▶ [HOW TO COMPLETE THIS TASK]:
Copy, from the listing, every line in which the string "noise" is present.
○ ○ ○ ○ ○ ○ ○
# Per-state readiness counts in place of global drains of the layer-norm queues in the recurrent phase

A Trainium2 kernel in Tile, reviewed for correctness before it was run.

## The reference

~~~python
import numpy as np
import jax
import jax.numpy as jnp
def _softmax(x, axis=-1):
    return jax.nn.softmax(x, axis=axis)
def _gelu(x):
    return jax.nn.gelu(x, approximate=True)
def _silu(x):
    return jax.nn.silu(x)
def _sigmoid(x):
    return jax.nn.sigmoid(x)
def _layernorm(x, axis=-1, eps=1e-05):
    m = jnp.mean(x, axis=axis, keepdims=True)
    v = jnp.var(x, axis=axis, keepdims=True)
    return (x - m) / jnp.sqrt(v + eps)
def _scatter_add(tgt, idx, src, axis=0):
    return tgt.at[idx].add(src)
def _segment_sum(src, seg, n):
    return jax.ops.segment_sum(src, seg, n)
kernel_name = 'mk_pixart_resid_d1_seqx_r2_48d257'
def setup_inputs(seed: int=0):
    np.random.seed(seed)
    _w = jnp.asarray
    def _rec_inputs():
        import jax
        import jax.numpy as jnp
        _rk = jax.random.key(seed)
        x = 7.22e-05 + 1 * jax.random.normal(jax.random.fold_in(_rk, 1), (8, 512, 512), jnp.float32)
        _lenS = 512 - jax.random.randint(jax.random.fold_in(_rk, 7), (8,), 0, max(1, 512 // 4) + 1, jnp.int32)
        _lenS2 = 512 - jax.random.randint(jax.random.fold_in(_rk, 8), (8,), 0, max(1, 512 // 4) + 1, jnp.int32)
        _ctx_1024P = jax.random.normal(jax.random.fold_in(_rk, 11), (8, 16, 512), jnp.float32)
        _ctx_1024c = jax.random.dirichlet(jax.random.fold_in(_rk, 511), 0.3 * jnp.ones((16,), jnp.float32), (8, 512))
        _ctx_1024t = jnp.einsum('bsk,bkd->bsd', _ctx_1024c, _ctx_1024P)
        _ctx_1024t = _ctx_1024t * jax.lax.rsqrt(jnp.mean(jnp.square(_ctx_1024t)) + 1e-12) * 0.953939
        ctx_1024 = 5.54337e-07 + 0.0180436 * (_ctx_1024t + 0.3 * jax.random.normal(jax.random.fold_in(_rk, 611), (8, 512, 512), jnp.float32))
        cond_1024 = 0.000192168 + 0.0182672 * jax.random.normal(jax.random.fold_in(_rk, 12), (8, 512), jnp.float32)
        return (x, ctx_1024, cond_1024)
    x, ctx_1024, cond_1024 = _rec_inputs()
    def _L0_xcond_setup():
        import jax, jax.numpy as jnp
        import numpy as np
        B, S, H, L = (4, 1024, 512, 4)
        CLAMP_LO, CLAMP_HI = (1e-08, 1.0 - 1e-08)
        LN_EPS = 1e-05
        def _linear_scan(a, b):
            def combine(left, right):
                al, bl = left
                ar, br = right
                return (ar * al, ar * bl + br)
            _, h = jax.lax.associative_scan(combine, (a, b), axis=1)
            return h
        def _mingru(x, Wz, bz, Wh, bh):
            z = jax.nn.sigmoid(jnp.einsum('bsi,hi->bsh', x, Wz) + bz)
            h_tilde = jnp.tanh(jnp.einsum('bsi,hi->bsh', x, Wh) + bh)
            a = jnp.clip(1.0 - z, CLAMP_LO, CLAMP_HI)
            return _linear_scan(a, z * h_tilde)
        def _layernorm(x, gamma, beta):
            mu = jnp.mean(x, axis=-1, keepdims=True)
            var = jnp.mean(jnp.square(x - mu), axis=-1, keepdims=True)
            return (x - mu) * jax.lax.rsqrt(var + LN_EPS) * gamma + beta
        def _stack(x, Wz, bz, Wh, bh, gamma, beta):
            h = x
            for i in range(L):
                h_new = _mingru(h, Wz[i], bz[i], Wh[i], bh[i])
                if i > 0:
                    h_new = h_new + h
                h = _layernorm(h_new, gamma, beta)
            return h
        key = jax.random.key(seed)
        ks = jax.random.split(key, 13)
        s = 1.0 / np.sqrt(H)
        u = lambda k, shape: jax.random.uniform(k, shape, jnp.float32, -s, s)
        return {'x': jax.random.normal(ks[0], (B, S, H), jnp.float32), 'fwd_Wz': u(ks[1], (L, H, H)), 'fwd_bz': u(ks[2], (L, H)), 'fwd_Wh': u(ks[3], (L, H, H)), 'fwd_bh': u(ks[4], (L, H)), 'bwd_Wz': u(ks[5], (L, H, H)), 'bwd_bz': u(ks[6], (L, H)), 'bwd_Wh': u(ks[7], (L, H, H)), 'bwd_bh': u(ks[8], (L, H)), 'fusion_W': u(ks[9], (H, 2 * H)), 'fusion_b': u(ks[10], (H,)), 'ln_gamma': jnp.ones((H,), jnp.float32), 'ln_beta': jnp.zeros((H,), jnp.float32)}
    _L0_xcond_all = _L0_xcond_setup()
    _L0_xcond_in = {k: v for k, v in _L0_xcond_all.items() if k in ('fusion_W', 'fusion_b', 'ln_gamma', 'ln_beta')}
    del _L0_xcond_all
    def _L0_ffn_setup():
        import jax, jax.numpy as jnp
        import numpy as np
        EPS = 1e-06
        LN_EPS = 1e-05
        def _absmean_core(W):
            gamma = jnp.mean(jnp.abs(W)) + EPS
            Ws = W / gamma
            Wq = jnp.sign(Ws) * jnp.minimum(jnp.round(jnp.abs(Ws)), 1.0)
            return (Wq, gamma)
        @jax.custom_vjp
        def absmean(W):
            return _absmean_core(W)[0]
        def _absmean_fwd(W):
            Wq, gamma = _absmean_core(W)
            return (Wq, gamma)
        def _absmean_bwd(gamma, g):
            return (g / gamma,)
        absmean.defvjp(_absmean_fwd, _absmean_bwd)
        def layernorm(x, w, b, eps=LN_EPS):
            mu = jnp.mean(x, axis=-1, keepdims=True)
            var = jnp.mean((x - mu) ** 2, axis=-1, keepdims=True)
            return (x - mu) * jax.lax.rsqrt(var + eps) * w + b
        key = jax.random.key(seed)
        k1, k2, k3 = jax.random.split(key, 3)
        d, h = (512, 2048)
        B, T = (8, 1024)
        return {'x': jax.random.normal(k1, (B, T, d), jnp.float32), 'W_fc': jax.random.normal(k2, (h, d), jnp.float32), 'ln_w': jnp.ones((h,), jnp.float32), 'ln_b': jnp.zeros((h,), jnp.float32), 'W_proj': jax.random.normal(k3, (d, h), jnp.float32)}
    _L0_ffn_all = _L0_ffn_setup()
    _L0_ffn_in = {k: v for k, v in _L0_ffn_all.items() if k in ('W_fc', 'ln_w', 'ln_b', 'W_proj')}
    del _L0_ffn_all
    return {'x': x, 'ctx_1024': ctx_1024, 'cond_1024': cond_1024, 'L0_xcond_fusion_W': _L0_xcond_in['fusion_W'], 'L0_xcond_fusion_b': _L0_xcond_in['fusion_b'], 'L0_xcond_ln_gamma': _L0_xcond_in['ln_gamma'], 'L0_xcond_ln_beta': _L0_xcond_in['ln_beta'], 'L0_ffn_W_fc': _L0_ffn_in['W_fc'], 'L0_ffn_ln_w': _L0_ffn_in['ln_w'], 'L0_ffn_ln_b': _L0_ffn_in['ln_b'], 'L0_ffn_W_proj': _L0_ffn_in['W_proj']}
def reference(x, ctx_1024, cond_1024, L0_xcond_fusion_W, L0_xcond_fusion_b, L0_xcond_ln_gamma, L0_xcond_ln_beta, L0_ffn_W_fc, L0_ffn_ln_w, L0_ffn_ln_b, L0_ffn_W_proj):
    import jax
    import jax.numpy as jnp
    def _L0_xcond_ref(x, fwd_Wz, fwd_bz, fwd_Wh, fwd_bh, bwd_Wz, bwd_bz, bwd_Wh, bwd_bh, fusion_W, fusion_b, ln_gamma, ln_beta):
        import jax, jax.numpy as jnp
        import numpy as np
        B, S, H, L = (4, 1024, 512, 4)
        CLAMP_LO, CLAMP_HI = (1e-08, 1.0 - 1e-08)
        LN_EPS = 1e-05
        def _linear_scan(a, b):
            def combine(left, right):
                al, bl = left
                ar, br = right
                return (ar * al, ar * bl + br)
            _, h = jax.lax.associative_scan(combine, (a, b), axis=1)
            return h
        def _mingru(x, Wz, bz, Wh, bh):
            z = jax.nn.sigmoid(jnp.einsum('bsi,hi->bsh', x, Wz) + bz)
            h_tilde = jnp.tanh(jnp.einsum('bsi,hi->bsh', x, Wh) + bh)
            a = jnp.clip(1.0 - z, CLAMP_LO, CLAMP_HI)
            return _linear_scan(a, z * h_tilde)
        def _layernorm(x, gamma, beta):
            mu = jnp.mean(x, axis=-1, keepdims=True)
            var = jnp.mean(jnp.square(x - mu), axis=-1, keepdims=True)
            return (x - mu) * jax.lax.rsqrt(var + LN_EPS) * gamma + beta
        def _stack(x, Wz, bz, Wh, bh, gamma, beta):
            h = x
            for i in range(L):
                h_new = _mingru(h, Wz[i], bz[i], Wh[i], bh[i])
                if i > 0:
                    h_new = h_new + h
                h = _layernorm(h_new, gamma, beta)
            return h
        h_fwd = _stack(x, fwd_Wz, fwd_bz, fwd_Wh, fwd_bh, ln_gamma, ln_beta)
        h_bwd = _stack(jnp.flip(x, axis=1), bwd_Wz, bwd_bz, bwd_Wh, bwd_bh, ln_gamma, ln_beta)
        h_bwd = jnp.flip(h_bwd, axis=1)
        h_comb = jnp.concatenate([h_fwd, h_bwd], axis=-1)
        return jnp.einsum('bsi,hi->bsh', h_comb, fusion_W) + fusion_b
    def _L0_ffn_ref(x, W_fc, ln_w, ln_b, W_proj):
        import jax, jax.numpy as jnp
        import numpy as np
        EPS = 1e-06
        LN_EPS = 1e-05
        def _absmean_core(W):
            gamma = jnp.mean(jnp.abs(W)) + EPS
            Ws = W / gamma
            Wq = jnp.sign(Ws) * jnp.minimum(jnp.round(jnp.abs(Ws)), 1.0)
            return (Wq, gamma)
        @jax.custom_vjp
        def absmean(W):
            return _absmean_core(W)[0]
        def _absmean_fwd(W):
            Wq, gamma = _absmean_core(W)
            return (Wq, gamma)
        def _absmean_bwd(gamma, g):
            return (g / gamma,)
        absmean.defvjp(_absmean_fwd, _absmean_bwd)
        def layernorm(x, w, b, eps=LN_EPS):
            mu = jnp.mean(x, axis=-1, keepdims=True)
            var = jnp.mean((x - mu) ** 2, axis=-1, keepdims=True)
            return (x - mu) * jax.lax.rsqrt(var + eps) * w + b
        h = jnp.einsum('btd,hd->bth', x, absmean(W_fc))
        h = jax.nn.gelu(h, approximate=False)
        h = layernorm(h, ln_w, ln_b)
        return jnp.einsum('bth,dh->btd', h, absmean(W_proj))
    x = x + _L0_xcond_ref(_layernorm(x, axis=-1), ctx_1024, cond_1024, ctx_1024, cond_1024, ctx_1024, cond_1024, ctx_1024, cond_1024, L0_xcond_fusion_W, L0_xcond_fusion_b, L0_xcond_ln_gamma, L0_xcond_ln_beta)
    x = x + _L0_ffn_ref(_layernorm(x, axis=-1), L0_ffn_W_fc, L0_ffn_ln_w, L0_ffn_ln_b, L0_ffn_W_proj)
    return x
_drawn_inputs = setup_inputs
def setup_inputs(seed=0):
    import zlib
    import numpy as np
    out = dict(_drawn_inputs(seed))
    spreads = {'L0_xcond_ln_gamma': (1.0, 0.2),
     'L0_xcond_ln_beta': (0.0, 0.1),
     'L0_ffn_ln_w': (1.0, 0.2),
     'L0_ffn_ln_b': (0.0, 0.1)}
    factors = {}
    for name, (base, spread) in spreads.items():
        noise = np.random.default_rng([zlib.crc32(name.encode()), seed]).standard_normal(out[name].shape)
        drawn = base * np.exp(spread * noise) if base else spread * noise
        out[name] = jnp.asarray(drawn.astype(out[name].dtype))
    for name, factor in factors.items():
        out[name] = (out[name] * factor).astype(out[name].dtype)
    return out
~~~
○ ○ ○ ○ ○ ○ ○
▶ [RESULT]:
        noise = np.random.default_rng([zlib.crc32(name.encode()), seed]).standard_normal(out[name].shape)
        drawn = base * np.exp(spread * noise) if base else spread * noise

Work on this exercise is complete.